DATA TO USE ::
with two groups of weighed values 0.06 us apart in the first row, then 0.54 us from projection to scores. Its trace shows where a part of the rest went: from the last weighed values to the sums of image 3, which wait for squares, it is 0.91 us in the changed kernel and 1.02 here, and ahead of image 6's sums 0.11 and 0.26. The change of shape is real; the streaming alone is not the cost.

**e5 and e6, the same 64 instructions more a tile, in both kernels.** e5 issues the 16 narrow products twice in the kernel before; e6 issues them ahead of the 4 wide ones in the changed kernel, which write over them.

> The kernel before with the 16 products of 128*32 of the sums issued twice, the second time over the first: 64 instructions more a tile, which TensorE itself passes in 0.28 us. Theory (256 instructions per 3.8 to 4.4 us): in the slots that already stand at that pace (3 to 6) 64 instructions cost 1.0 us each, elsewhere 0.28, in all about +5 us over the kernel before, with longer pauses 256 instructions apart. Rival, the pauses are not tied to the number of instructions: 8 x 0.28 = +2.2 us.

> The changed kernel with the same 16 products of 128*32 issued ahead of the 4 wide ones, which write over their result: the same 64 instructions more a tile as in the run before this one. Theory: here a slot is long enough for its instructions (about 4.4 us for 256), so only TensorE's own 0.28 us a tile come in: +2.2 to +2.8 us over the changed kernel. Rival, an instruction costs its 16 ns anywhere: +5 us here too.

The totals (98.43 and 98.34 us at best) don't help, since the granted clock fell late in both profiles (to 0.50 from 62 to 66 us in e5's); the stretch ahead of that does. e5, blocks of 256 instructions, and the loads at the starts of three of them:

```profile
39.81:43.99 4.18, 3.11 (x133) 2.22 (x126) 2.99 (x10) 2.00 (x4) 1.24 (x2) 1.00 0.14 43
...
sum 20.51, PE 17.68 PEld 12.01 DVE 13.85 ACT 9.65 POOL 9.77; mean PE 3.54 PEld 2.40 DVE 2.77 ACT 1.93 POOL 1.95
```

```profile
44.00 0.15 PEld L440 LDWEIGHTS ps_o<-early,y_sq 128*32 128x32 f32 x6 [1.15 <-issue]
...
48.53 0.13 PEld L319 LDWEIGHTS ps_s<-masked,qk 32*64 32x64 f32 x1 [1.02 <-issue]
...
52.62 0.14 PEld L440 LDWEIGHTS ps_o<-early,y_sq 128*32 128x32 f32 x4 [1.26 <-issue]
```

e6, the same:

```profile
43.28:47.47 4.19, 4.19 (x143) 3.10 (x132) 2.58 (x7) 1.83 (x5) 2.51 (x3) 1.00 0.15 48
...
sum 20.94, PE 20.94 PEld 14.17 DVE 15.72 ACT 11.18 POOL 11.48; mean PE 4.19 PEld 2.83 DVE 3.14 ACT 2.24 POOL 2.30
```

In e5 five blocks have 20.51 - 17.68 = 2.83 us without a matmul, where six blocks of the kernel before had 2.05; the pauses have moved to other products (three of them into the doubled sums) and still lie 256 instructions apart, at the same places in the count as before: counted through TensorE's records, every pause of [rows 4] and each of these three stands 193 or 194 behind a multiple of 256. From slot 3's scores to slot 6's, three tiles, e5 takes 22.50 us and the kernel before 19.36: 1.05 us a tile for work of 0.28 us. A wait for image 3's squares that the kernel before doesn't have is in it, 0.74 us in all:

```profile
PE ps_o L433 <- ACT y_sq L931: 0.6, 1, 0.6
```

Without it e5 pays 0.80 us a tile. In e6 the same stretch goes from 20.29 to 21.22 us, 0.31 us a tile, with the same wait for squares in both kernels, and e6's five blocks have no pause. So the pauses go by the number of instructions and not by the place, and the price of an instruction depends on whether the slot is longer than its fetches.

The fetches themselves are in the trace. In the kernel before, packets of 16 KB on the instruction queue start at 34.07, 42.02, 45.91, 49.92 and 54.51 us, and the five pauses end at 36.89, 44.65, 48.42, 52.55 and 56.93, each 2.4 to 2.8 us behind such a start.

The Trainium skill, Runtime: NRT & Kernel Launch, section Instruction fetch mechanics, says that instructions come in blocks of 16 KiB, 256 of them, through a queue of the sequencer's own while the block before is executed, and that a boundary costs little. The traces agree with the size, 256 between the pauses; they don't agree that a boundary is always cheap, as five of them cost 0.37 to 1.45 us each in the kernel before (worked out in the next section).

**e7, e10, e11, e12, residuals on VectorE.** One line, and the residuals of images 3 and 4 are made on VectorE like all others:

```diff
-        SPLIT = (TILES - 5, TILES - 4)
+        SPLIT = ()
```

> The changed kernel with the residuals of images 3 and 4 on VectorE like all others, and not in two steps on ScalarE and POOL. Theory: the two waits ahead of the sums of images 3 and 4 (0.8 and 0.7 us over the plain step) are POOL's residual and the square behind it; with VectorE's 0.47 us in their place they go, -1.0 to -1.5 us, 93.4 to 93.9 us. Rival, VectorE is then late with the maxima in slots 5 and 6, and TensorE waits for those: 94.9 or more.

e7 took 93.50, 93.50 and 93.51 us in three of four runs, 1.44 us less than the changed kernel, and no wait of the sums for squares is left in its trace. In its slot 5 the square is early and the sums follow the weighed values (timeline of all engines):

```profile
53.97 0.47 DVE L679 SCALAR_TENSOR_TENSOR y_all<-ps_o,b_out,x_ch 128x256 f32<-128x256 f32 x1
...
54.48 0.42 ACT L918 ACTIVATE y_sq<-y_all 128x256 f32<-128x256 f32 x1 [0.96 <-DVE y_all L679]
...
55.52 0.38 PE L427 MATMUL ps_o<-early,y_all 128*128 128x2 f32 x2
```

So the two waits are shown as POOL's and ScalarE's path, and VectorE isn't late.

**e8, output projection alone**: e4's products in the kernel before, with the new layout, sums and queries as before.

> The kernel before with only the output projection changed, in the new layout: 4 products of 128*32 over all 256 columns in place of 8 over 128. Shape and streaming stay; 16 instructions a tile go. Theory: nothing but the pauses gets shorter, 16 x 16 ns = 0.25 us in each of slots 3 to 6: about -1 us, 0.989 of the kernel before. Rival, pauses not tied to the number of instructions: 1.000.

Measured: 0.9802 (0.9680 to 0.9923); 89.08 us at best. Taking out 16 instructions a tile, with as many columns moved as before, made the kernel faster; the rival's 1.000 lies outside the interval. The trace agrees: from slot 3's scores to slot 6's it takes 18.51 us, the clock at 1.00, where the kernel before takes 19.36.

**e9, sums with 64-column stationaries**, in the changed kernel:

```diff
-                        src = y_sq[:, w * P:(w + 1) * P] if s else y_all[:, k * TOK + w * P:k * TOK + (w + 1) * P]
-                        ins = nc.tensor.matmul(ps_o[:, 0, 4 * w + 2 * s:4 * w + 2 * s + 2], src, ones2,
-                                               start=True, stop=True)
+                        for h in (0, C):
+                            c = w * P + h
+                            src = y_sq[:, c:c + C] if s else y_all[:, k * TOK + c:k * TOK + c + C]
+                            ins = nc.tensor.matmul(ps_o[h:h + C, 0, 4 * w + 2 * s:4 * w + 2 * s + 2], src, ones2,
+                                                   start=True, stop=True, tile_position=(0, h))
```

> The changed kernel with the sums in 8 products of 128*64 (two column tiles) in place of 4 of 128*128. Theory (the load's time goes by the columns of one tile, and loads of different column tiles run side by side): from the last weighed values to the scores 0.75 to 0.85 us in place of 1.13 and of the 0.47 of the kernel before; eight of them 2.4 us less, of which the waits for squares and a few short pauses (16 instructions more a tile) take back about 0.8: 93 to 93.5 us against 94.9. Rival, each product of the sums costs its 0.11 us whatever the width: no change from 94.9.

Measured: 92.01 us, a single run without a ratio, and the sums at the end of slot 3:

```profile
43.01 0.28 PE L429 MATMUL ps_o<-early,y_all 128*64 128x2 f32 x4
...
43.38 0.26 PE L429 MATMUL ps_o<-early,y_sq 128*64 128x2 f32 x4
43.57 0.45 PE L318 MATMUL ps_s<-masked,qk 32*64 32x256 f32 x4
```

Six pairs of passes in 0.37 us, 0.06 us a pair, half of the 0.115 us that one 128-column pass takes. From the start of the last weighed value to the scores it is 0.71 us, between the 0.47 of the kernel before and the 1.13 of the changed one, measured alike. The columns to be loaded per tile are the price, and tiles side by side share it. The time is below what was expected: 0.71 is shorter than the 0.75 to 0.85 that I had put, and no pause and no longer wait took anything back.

WHAT TO WORK ON :: For every line of the records above that holds the word "True", count one, and state the total only.

TASK RESULT :: 2